Après une période punk rock à trois sous, son syndrome actuel à lui s’appelle Nashville et le pousse à s’égosiller en mâchant un Chewing Gum. Son précédent opus, Honeycomb enregistré avec la crème des musiciens studios manquait sérieusement de relief. Une succession de morceaux country/R&B respectueuse mais mollassonne, enregistrés avec des musiciens cadors, dont le crédit d’émotions s’était bien épuisé du temps de Come on Pilgrims. Fast Man/Raider Man fait mieux, mais encore faut-il arriver à bout de ce double album. Ce n’est pourtant pas la première fois que Charles Thompson nous fait le coup. Son dernier coup d’éclat d’ailleurs, Teenager of the Year, manqua à deux doigts d’être double.

Fast Man/Raider Man a été enregistré avec la même équipe de requins que le précédent, plus quelques nouvelles têtes : Al Kooper ; Tom Petersson des Cheap Trick ; Simon Kirke de Bad Company ; Levon Helm de The Band… L’ensemble est moins monotone, mais il traîne toujours ce sentiment de chansons qui se suivent et se ressemblent inlassablement. C’est le paysage interminable de poteaux électriques qui défilent sur la route 66 qui s’offre à nous : on sait qu’on roule sur une voie prestigieuse, mais on s’ennuie sec pendant le voyage. L’autoradio marque quelques pauses le temps d’un rare sursaut : des cuivres entraînants de temps à autres, une ballade soul vintage gentillette (“Sad Old World”) ou une petite mélodie punk-rock convaincante (“In The Time Of My Ruin”). “Johhny Barleycorn”, clone americana de “Headache”, aurait fait un morceau potable sur un album des Catholics. C’est agréable à écouter, mais pas mémorable. Et puis 27 titres, même à l’heure de sa présélection Ipod, c’est trop long.
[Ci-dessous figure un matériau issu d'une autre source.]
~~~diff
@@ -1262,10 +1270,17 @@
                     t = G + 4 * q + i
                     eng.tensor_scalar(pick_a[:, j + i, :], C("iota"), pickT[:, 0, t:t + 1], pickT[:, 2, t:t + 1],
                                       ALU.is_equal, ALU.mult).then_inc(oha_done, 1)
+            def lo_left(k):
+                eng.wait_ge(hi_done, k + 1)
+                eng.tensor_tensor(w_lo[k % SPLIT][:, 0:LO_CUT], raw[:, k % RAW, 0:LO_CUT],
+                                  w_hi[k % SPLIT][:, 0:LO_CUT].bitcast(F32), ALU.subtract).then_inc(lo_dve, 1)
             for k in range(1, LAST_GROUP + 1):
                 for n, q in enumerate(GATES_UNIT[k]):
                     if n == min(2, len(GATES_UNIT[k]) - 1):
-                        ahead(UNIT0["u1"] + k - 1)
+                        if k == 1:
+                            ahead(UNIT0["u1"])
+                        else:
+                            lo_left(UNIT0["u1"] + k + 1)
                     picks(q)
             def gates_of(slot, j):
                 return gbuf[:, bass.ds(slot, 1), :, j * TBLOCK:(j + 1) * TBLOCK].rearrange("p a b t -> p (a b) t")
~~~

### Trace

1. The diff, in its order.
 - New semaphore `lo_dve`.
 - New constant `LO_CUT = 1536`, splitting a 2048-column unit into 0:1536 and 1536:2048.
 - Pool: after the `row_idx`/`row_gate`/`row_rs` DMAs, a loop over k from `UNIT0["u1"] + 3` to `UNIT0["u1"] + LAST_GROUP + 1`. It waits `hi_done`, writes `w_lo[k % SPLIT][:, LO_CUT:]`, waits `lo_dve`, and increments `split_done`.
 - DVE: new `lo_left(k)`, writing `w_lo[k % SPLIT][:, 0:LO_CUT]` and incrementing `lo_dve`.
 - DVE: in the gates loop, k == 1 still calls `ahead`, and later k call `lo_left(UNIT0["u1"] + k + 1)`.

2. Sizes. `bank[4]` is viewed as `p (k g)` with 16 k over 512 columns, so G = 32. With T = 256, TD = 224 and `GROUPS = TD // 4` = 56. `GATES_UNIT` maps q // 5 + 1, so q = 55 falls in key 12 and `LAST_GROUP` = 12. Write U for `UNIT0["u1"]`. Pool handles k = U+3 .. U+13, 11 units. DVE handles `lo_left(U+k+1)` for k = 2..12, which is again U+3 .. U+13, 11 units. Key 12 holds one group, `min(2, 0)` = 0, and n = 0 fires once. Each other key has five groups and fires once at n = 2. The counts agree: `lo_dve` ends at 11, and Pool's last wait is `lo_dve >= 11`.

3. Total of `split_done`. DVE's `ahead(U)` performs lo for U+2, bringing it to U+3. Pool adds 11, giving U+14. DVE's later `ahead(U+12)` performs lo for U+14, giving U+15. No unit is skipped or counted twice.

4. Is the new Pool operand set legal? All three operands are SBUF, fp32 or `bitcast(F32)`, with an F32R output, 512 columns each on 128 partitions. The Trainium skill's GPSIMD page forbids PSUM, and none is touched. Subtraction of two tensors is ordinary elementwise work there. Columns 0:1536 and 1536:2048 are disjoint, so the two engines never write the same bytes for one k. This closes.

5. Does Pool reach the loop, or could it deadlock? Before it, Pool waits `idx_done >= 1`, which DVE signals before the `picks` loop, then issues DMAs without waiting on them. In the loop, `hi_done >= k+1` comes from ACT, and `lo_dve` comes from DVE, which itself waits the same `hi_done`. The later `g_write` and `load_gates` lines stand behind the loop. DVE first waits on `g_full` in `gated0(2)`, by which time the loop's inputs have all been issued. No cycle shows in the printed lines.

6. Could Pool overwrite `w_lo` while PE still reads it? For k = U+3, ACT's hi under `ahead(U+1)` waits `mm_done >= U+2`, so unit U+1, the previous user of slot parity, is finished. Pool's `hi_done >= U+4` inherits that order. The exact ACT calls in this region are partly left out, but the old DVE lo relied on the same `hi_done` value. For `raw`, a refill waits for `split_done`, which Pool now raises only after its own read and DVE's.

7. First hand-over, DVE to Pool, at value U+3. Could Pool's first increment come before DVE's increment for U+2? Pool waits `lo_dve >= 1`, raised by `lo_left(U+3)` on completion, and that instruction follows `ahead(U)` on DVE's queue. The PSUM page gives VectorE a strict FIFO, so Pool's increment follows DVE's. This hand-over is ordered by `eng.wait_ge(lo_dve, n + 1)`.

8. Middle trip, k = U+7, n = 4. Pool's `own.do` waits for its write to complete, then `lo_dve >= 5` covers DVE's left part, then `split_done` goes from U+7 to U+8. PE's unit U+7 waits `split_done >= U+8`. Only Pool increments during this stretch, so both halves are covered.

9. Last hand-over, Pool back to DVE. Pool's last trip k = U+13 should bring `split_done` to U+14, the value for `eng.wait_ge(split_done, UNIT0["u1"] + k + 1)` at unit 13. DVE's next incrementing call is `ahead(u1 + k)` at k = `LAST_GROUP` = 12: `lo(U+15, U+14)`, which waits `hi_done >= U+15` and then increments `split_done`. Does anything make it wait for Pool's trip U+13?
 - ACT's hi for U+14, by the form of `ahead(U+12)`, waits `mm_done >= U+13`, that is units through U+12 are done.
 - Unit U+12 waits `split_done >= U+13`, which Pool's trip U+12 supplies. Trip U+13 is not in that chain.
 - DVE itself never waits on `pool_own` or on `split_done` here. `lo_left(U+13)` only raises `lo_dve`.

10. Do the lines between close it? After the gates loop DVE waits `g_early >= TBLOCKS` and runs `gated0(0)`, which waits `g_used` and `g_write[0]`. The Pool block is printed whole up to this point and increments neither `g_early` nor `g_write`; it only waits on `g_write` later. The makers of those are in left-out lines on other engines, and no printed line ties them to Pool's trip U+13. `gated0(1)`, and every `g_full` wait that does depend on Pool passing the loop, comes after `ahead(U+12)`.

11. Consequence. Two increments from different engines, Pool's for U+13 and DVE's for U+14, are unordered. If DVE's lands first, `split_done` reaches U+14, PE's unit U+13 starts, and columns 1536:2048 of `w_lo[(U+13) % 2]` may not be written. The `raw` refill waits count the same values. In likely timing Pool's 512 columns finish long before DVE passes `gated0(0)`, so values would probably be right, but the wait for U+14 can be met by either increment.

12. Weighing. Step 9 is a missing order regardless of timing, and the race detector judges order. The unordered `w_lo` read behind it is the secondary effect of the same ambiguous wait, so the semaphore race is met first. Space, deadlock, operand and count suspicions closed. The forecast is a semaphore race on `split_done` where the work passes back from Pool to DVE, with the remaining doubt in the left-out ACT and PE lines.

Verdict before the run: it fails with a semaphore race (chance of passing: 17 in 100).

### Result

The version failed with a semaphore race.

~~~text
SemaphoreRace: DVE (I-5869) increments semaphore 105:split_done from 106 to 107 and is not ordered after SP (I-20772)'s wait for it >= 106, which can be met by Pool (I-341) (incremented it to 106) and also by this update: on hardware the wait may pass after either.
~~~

Du temps des Pixies et du néant d’informations qui précédait le web, la voix de Black Francis me laissait suggérer étrangement le physique d’un Neil Tennant. On était loin du compte après vérification…. Peut-être à cause de “Dig For Fire”, il y avait sur cette chanson un chant gracieux au milieu de ses hurlements de sanglier. Maintenant, sa voix reflète mieux l’apparence de son physique : beaucoup de kilos en trop et une maturité « pépère ». Frank Black joue désormais de l’adult rock, le pire gros mot qui soit.